# How-To Guide

It seems like you have some specific questions about how to use the constraint solver.

## How to create a simple model?

```
using JuMP, ConstraintSolver
const CS = ConstraintSolver
m = Model(CS.Optimizer)
@variable(m, 1 <= x <= 9, Int)
@variable(m, 1 <= y <= 5, Int)
@constraint(m, x + y == 14)
optimize!(m)
status = JuMP.termination_status(m)
```

## How to add a uniqueness/all_different constraint?
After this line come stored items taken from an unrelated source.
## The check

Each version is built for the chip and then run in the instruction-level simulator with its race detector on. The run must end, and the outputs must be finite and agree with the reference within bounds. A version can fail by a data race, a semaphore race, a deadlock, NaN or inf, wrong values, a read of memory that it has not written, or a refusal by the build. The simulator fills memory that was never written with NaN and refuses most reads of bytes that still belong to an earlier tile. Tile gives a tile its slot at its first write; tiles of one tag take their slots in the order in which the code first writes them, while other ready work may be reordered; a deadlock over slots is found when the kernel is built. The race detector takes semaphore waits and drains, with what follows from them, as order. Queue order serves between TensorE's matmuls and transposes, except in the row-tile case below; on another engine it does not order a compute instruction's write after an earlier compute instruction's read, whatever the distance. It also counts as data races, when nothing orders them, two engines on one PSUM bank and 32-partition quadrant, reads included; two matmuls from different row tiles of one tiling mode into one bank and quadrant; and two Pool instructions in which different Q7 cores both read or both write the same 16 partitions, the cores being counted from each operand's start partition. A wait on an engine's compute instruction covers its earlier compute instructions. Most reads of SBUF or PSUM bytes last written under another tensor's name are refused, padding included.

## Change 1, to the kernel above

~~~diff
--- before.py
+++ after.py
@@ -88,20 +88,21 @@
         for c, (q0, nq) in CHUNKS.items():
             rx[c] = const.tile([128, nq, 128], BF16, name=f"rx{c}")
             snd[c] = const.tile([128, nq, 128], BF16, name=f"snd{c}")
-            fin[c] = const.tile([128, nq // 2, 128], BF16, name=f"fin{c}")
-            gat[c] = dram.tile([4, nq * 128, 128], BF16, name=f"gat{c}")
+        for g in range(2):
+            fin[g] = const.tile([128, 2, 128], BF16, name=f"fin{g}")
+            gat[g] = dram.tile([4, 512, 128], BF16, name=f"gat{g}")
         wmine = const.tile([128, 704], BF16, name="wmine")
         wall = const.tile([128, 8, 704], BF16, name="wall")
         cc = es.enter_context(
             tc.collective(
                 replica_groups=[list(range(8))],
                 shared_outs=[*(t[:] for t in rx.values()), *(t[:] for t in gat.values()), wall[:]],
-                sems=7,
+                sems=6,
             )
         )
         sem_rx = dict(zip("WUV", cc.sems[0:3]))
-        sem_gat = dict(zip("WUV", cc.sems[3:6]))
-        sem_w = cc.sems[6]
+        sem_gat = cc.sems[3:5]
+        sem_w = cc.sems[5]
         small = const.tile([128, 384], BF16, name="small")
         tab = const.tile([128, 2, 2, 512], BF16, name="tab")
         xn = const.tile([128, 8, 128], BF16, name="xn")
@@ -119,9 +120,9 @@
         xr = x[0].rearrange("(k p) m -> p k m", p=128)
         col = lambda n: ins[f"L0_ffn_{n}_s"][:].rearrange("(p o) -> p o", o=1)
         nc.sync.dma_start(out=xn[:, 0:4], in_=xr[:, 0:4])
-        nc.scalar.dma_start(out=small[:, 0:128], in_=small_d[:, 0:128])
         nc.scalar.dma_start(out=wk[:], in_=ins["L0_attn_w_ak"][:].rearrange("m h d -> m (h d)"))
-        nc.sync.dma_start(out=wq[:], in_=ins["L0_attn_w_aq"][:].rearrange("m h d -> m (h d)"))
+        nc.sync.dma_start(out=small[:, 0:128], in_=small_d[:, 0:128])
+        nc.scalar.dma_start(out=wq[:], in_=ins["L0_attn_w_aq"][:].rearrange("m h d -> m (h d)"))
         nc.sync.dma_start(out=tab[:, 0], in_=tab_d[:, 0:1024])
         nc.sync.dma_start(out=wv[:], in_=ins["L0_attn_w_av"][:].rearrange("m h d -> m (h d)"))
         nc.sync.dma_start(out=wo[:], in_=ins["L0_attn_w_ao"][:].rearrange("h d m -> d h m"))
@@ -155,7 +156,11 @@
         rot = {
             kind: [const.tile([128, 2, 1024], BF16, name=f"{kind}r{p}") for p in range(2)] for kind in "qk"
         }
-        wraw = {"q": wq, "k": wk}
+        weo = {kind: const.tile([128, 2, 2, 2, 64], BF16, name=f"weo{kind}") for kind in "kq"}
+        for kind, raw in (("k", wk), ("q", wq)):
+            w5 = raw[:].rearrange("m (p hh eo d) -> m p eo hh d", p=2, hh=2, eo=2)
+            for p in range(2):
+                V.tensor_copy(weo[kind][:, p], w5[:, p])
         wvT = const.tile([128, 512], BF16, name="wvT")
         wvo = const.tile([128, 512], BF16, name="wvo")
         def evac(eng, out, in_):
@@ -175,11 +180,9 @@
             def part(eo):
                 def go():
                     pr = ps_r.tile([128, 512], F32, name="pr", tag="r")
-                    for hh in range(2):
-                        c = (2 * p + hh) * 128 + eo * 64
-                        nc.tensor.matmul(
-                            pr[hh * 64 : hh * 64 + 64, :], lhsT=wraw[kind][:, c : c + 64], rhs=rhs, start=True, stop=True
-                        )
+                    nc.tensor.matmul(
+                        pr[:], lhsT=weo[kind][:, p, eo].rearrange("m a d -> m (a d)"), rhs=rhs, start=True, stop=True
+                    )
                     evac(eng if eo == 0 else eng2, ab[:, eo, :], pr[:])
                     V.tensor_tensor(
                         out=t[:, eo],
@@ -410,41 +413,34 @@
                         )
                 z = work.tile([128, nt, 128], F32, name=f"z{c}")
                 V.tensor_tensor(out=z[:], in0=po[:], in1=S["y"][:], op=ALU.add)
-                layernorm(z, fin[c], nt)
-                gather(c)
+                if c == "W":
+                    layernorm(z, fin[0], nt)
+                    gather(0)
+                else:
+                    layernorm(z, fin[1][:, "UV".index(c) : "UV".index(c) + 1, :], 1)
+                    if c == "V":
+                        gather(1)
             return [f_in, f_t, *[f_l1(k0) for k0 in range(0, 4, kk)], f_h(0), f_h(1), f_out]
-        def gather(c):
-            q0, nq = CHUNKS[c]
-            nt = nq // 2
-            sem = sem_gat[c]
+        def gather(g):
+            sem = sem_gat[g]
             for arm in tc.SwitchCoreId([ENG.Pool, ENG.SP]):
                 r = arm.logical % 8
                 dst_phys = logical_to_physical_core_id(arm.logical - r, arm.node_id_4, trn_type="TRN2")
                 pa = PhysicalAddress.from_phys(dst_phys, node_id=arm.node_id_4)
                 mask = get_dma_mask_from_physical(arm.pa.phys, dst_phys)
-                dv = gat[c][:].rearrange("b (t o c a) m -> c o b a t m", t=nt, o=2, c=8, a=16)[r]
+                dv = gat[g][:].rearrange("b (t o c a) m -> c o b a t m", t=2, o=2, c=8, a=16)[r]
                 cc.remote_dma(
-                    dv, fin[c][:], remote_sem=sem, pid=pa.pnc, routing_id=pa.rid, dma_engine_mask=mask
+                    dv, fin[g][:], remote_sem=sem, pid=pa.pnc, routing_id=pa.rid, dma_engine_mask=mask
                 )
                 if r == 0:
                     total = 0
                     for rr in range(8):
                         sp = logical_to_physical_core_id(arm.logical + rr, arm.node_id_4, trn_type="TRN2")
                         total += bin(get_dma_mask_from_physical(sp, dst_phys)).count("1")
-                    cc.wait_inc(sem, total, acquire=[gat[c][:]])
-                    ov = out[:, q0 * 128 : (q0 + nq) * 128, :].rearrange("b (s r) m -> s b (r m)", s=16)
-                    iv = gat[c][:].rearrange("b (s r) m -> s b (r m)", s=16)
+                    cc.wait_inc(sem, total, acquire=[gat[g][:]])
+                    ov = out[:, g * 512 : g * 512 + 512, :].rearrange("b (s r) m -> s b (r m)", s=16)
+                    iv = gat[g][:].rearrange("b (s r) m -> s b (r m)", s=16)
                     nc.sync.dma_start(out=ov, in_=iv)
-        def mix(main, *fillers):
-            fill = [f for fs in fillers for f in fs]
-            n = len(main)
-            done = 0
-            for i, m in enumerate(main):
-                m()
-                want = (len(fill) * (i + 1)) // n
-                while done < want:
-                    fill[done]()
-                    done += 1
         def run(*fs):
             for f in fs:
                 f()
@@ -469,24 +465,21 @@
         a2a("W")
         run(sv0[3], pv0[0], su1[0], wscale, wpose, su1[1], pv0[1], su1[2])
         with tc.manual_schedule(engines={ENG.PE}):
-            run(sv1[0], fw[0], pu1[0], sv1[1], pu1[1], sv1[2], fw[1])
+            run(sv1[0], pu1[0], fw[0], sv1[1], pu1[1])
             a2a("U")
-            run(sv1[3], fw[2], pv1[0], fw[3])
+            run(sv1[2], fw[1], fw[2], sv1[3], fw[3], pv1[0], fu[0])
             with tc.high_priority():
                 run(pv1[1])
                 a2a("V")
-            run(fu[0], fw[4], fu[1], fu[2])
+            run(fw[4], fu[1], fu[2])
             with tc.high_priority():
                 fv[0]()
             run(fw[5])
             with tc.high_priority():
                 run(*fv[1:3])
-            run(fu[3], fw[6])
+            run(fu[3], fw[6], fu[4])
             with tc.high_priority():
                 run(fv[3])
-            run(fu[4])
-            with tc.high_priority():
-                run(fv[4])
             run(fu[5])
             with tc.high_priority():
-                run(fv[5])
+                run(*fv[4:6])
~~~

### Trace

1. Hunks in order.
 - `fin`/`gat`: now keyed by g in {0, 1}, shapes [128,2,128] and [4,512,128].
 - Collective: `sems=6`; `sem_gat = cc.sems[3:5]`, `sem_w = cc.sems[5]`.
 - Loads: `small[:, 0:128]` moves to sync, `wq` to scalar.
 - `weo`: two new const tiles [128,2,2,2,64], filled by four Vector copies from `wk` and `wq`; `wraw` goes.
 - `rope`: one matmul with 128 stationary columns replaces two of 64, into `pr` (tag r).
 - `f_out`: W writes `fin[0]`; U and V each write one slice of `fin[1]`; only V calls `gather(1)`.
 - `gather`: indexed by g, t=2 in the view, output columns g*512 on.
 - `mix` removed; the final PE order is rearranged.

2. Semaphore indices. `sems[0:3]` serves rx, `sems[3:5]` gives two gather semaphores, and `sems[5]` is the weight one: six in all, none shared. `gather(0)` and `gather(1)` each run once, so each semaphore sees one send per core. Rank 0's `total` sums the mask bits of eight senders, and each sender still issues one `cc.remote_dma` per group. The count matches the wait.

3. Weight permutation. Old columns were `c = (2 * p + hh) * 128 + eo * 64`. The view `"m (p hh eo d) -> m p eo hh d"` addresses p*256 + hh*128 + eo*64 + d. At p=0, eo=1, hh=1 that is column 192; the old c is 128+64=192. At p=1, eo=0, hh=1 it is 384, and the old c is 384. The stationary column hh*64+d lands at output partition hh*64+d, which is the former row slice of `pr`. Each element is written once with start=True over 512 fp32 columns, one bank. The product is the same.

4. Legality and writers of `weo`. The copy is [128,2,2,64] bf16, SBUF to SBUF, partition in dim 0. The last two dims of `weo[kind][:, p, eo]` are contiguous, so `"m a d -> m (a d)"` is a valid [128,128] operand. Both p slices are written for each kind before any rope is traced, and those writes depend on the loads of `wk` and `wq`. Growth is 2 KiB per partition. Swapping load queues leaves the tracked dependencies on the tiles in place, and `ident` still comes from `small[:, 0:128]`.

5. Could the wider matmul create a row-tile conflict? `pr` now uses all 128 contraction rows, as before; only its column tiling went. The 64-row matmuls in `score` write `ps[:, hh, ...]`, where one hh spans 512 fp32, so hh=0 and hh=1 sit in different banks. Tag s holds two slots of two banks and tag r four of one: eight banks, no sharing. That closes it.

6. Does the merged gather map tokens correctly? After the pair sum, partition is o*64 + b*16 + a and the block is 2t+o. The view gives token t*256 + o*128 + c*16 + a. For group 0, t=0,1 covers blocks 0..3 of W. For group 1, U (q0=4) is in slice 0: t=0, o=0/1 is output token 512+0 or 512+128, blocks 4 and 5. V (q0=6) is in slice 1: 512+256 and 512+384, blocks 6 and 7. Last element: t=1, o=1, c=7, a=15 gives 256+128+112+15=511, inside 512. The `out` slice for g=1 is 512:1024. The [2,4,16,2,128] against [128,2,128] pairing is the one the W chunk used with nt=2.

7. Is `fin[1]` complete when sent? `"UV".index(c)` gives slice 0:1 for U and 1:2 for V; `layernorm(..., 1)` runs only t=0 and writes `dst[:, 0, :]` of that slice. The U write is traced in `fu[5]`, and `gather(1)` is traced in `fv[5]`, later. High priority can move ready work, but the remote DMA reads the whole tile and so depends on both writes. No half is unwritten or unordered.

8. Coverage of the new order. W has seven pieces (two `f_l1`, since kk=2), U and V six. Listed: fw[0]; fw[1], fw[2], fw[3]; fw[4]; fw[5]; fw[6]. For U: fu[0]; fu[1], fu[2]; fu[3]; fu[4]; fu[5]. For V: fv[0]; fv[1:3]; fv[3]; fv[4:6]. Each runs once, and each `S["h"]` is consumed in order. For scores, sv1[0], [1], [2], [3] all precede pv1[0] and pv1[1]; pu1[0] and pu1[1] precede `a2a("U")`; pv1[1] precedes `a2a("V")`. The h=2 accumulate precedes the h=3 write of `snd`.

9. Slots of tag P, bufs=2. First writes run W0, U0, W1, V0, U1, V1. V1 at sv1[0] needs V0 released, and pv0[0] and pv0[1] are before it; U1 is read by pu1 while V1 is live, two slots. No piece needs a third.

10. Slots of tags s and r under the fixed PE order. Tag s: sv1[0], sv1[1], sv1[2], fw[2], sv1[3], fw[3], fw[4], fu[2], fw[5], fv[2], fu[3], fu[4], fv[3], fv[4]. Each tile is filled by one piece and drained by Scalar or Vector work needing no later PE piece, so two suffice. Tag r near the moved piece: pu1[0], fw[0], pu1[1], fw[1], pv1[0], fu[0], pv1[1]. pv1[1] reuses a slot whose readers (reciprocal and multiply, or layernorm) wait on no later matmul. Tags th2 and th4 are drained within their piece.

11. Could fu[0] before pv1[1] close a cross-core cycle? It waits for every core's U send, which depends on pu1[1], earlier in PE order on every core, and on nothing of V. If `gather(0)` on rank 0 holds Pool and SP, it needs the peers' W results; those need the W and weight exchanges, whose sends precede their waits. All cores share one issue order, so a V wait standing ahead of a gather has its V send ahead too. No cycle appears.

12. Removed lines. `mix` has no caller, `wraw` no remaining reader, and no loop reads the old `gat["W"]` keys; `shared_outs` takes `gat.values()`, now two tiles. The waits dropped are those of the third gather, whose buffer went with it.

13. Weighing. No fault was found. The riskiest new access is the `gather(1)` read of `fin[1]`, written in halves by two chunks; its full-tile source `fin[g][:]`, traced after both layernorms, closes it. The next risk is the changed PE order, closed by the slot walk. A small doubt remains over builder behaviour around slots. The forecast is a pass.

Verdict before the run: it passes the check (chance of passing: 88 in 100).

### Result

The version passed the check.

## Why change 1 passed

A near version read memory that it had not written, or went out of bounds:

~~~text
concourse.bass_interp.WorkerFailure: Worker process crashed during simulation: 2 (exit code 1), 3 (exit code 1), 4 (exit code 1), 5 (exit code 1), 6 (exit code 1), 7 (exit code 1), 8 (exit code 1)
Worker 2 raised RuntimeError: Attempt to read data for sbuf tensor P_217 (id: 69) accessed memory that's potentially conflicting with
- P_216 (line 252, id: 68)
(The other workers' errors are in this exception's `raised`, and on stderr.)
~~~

If you want that the values are all different for some variables you can use:

`@constraint(m, vars in CS.AllDifferent()`

where `vars`

is an array of variables of the constraint solver i.e `[x,y]`

.

## How to add an optimization function / objective?

Besides specifying the model you need to specify whether it's a minimization `Min`

or maximization `Max`

objective.

`@objective(m, Min, x)`

or for linear functions you would have something like:

```
@variable(m, x[1:4], Bin)
weights = [0.2, -0.1, 0.4, -0.8]
@objective(m, Min, sum(weights.*x))
```

Currently the only objective is to minimize or maximize a single variable or linear function.

More will come in the future ;)

## How to get the solution?

If you define your variables `x,y`

like shown in the simple model example you can get the value after solving with:

```
val_x = JuMP.value(x)
val_y = JuMP.value(y)
```

or:

`val_x, val_y = JuMP.value.([x,y])`

## How to get the state before backtracking?

For the explanation of the question look here.

Instead of solving the model directly you can have a look at the state before backtracking by setting an option of the ConstraintSolver:

`m = Model(optimizer_with_attributes(CS.Optimizer, "backtrack"=>false))`

and then check the variables using `CS.values(m, x)`

or `CS.values(m, y)`

this returns an array of possible values.

## How to improve the bound computation?

You might have encountered that the bound computation is not good. If you haven't already you should check out the tutorial on bound computation. It is definitely advised that you use an LP solver for computing bounds.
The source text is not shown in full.